Responding to this worsening media climate, the Standing Committee on Canadian Heritage studied remuneration models for Canadian artists and creative industries in 2019. The resulting report (Canada, “Shifting”) focused on the industry term “value gap,” “a disparity between the value of creative content enjoyed by consumers and the revenues that are received by artists and creative industries” (6), which it linked to “a severe decline in the ability of artists to earn a middle-class income” (7), in large part due to “wealth [having been] diverted from creators into the pockets of massive digital entities” (23). A report generated by Music Canada agreed, arguing that the creative labor of Canadian musicians “subsidize[s] major online platforms and telecommunications conglomerates through Canadian copyright exceptions that prevent performers and record labels from being properly compensated” (“Closing” 10). The total cost it estimates to have been lost to the Canadian music industry since 1997 is over $19 billion (“Closing” 18).

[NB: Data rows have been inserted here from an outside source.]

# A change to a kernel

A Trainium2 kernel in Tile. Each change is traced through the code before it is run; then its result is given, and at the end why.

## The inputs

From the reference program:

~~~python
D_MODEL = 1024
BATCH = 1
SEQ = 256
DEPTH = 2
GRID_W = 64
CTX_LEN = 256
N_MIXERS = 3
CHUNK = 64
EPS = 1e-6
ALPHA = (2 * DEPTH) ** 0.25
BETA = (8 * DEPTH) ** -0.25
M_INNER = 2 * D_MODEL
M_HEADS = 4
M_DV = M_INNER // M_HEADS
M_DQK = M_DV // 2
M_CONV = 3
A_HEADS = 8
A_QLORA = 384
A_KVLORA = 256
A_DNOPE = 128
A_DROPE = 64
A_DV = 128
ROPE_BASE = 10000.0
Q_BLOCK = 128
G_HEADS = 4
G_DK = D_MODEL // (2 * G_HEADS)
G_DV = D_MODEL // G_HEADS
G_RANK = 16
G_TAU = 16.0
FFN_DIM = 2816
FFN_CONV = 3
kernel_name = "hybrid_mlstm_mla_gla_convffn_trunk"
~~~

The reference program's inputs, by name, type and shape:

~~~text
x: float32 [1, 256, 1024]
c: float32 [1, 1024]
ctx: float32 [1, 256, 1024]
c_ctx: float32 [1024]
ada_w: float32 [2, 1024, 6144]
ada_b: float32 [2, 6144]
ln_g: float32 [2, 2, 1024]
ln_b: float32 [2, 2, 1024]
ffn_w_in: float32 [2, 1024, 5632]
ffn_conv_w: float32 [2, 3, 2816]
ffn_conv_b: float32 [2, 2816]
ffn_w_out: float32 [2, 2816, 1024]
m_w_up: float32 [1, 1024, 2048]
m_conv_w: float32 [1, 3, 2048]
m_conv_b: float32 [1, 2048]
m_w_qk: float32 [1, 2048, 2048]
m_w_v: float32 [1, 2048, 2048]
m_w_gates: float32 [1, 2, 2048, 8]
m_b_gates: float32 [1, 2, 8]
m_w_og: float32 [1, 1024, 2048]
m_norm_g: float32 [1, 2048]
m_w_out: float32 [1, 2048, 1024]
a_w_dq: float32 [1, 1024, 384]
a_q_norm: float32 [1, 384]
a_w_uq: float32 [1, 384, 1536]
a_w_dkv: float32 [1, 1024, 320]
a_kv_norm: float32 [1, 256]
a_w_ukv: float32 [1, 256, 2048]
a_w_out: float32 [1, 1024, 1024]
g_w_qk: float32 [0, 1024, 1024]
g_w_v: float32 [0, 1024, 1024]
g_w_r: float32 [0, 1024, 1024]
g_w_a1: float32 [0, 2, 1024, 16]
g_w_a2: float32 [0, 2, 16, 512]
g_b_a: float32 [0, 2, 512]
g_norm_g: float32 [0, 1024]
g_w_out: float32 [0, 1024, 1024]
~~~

While pointing to the extractive and consolidated nature of tech platforms and telecoms is certainly justified, Music Canada fails to mention the effects of the concentration of the Canadian recording industry, perhaps because it is a trade group funded by the Canadian subsidiaries of the Big 3 record labels: Sony Music Entertainment Canada, Universal Music Canada, and Warner Music Canada. According to the WINTEL Worldwide Independent Market Report in 2018, Canada has one of the highest rates of major label market share in the world, at 75%, as indicated in . Only Spain, Denmark, and the UK had a higher rate. Correspondingly, Canada has one of the lowest rates of independent record label market share at 25%. Even the United States has higher (38%). The global average is 40%, while more equitable countries like Japan (63%) and South Korea (83%) should be the goal. It is no wonder that Music Canada’s solution to the “value gap” is punitive copyright legislation; the Big 3 record labels would continue to profit handsomely within their oligopoly.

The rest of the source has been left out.